Any new cars must be capable of operation on new suburban lines and possibly even as a standard for the GTA.  The performance required for these operations cannot be achieved without pantographs.

After years of rebuilding Toronto’s overhead in trolley pole configuration, the TTC will have to revisit its entire network and resume a process that, in part, started with the overhead on Spadina 10 years ago.

22 thoughts on “The Evolution of a Streetcar Specification

  1. Steve,

    Are 100% low-floor streetcars already operating in the world?

    I sure hope this specification is not a TTC (well-intentioned but) unique design feature that will incur a significant cost-penalty as you caution.

    The TTC’s current fleet of “low-floor” buses is an amalgam of mostly low-floor front, high-floor back vehicles, a compromise, as a 100% low-floor design would significantly reduce passenger capacity.

    Like

  2. From the perspective of passenger comfort, I must say I hope the vehicles are 100 per cent low floor.
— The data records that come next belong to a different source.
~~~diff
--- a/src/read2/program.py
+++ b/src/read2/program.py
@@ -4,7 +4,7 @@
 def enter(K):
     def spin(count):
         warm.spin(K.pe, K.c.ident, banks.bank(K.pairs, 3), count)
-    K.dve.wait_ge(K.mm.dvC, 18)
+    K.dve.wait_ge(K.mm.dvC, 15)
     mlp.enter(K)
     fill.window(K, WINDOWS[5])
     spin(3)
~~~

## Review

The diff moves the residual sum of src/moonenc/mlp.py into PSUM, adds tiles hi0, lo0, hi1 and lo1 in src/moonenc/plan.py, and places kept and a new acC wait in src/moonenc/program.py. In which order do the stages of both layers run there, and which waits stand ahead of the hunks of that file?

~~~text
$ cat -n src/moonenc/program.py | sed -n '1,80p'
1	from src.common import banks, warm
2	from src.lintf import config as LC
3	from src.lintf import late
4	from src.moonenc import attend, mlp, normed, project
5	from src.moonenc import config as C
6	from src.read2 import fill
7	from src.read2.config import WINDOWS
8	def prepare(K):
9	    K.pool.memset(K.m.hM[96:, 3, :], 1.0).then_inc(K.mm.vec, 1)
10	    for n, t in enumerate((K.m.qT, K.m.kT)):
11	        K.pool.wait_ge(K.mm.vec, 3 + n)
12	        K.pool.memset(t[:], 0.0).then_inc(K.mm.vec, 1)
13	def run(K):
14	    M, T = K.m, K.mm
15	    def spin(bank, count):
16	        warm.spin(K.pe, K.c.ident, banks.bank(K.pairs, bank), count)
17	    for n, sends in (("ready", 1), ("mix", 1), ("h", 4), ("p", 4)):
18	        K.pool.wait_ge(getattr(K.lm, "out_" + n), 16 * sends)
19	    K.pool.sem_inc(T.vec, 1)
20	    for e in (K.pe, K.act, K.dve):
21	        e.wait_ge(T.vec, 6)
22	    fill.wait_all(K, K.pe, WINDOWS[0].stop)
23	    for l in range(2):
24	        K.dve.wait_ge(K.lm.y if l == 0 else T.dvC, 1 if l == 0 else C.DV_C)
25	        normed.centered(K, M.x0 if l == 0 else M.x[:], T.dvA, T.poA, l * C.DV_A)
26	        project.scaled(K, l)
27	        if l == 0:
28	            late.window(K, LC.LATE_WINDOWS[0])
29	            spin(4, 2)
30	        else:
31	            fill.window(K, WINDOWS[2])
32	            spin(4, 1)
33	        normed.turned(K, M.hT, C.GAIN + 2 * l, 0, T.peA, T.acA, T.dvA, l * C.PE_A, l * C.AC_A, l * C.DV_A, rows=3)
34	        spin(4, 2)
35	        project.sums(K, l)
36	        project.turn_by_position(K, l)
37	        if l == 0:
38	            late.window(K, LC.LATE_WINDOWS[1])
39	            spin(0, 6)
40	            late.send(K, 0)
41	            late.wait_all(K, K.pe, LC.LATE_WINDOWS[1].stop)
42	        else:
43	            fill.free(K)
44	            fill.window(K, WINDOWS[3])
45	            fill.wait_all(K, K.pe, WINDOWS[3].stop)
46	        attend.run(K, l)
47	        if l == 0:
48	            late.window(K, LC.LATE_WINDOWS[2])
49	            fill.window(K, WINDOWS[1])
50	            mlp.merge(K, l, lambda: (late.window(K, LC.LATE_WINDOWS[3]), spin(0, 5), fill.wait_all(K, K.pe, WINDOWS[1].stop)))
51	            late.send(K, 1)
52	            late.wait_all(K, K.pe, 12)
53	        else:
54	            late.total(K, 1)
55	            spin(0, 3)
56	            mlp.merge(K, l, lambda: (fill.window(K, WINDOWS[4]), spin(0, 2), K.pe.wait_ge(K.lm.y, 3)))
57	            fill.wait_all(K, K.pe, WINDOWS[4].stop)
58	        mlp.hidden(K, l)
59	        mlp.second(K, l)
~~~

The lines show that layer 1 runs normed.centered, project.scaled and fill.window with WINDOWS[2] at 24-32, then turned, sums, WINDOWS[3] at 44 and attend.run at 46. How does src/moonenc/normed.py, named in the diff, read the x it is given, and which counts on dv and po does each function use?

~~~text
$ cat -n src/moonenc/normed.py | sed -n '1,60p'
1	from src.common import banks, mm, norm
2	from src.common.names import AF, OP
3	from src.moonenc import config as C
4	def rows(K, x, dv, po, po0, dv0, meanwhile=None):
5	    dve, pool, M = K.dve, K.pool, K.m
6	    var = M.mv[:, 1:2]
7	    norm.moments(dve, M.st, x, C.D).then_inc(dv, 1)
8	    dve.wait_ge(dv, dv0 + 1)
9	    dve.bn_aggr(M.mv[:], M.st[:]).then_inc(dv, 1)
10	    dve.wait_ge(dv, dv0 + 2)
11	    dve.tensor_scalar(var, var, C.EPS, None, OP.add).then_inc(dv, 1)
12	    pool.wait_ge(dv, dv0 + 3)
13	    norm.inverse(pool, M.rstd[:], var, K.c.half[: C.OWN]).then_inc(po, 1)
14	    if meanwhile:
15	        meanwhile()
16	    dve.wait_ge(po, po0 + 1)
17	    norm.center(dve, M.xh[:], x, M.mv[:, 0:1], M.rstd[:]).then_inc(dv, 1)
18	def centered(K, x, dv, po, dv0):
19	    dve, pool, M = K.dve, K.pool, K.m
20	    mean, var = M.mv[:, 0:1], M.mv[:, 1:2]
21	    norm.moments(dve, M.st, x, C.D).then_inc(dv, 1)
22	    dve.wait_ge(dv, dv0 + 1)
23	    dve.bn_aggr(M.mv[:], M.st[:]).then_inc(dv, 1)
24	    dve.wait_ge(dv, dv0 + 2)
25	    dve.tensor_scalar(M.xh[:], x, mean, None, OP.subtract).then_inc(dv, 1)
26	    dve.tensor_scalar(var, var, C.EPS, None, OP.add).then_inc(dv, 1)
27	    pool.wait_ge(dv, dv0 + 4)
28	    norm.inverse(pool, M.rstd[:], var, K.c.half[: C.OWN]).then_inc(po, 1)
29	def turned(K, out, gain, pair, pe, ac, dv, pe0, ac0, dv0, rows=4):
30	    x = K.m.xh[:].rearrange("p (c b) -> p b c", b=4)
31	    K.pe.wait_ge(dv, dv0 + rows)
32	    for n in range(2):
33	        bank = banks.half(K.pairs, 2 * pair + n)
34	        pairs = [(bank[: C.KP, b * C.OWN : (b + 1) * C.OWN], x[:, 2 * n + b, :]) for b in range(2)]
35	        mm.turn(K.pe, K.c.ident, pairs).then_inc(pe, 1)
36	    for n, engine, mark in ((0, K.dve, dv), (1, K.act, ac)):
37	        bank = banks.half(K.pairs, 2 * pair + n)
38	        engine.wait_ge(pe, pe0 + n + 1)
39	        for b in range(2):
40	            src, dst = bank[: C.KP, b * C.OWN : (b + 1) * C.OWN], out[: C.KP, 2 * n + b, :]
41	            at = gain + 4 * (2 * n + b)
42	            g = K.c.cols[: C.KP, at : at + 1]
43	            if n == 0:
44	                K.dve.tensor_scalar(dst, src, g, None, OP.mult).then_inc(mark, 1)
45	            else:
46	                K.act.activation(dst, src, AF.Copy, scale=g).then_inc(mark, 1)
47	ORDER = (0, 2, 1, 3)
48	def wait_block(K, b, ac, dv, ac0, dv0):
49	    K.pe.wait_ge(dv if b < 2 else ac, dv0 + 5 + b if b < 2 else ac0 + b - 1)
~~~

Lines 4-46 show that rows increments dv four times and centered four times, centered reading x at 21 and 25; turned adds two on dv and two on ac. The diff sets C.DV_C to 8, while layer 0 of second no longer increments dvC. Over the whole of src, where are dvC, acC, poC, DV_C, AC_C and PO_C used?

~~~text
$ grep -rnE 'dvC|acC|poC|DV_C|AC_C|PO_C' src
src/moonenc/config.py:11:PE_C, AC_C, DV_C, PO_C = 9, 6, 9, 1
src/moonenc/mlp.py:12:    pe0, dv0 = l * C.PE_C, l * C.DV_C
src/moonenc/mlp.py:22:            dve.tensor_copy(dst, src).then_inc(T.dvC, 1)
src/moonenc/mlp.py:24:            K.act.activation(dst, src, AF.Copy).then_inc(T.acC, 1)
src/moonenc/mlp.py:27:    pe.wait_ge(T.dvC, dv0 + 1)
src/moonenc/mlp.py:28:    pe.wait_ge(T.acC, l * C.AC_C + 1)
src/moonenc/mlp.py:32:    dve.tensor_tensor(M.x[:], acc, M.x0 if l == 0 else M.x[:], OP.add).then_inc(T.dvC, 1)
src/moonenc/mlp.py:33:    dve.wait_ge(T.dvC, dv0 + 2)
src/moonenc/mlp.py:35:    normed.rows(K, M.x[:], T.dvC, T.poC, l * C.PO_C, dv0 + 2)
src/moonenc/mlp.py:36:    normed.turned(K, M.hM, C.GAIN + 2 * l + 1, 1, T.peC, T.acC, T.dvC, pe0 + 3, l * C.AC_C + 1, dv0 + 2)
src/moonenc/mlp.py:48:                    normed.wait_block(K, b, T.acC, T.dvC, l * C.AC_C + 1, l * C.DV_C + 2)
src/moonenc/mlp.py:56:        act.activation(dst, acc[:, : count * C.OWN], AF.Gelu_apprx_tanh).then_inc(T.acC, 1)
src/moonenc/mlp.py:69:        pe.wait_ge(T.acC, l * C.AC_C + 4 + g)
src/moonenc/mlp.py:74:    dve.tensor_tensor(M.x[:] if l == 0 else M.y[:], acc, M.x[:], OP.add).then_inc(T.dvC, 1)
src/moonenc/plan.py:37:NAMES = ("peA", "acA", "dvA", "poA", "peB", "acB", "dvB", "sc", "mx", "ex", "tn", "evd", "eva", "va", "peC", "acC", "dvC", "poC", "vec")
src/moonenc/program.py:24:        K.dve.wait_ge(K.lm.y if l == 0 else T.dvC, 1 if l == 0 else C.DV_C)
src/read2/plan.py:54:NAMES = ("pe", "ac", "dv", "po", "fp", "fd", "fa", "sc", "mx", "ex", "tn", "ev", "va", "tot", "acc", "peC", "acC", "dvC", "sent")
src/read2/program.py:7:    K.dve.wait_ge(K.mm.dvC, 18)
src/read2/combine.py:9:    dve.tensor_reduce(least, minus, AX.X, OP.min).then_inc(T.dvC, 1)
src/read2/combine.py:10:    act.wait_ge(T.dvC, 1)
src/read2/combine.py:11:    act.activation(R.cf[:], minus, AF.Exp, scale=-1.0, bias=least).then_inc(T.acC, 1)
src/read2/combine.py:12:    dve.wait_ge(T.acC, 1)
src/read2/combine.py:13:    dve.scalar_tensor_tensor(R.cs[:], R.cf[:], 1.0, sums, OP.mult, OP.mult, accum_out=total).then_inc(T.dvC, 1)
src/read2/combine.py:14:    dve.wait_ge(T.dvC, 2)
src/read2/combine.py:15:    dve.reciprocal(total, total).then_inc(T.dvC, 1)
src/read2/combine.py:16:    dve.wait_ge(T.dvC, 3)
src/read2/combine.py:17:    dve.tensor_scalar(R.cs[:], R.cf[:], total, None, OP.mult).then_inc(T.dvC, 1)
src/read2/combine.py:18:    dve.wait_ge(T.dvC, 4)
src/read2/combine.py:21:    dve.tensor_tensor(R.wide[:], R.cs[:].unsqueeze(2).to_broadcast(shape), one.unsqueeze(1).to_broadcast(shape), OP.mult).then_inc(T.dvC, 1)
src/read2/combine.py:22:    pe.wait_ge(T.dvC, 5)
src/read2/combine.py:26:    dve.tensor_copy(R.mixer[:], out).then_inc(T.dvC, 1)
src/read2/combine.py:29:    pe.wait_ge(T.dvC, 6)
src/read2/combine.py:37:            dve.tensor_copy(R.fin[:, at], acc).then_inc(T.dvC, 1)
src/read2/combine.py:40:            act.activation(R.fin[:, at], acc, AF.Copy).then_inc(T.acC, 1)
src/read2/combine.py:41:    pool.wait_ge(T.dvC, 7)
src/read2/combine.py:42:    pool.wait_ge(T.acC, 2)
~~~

The split-level buses in the TTC’s current fleet are dreadful. The seats aren’t big enough for average-sized people and there is no aisle room, which becomes painful when the bus is packed.

    Like

  3. 100% low-floor requirements could have an affect on capacity depending on how the bogies work into the design of this. There is a reason the partial low-floor designs of buses are the way they are, it is called mechanical equipment. Like buses have tires and steering axles, streetcars have bogies. The current ALRVs hold upto around 205 people max for a roughly 23m long car. By comparsion, a T1 holds 315 and are almost identical in length, but dramatically different in width. What can the capacity of these new cars, related to length, can we expect and is this even specified? Could we end up with a lower capacity for the same length of vehicle?

    As for trolley poles… do they even make those anymore? Toronto is one of a very, very small handful of places that still this outdated relic, it is largely discontinued in the industry.

    Like

  4. The problem here is that “mass transit” does not really lend itself to “accessibility”. As a “bleeding heart” I am firmly of the belief that those who are less mobile deserve “mobility” but I do not believe that converting mass transit to provide that mobility is the answer. The mobility must be provided through alternative delivery such as (subsidised for the differently abled) modified taxis. Pretending that mass transit can provide mobility is a myth that is delivered at considerable cost to the efficiency of mass transit – lousy service for the differently abled and when, such people occasionally use mass transit – major inconvenience to other mass transit users.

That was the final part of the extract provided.